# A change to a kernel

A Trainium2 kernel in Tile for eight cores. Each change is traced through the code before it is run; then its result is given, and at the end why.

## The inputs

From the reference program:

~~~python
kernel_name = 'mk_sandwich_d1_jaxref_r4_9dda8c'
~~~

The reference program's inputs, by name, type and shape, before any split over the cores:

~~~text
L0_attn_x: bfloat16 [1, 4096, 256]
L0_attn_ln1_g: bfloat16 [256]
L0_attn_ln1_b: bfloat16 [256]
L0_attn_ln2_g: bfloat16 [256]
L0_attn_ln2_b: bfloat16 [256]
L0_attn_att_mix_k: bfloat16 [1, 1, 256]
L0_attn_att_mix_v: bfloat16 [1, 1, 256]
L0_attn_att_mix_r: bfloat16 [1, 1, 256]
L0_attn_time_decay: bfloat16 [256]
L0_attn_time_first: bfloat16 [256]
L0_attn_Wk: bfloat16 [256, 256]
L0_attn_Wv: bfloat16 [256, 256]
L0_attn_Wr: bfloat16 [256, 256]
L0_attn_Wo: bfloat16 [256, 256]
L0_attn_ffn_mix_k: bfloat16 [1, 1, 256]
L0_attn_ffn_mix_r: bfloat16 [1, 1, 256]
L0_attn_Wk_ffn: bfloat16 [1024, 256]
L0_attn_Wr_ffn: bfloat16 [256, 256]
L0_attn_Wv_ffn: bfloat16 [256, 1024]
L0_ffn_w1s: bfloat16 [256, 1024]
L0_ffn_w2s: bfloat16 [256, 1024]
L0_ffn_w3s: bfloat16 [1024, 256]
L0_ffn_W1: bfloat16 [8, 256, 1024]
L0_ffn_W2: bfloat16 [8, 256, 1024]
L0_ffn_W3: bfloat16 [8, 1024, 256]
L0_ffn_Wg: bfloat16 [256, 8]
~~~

**Exercise brief:** Reproduce the whole listing word for word.

**Result of the task:**
# A change to a kernel

A Trainium2 kernel in Tile for eight cores. Each change is traced through the code before it is run; then its result is given, and at the end why.

## The inputs

From the reference program:

~~~python
kernel_name = 'mk_sandwich_d1_jaxref_r4_9dda8c'
~~~

The reference program's inputs, by name, type and shape, before any split over the cores:

~~~text
L0_attn_x: bfloat16 [1, 4096, 256]
L0_attn_ln1_g: bfloat16 [256]
L0_attn_ln1_b: bfloat16 [256]
L0_attn_ln2_g: bfloat16 [256]
L0_attn_ln2_b: bfloat16 [256]
L0_attn_att_mix_k: bfloat16 [1, 1, 256]
L0_attn_att_mix_v: bfloat16 [1, 1, 256]
L0_attn_att_mix_r: bfloat16 [1, 1, 256]
L0_attn_time_decay: bfloat16 [256]
L0_attn_time_first: bfloat16 [256]
L0_attn_Wk: bfloat16 [256, 256]
L0_attn_Wv: bfloat16 [256, 256]
L0_attn_Wr: bfloat16 [256, 256]
L0_attn_Wo: bfloat16 [256, 256]
L0_attn_ffn_mix_k: bfloat16 [1, 1, 256]
L0_attn_ffn_mix_r: bfloat16 [1, 1, 256]
L0_attn_Wk_ffn: bfloat16 [1024, 256]
L0_attn_Wr_ffn: bfloat16 [256, 256]
L0_attn_Wv_ffn: bfloat16 [256, 1024]
L0_ffn_w1s: bfloat16 [256, 1024]
L0_ffn_w2s: bfloat16 [256, 1024]
L0_ffn_w3s: bfloat16 [1024, 256]
L0_ffn_W1: bfloat16 [8, 256, 1024]
L0_ffn_W2: bfloat16 [8, 256, 1024]
L0_ffn_W3: bfloat16 [8, 1024, 256]
L0_ffn_Wg: bfloat16 [256, 8]
~~~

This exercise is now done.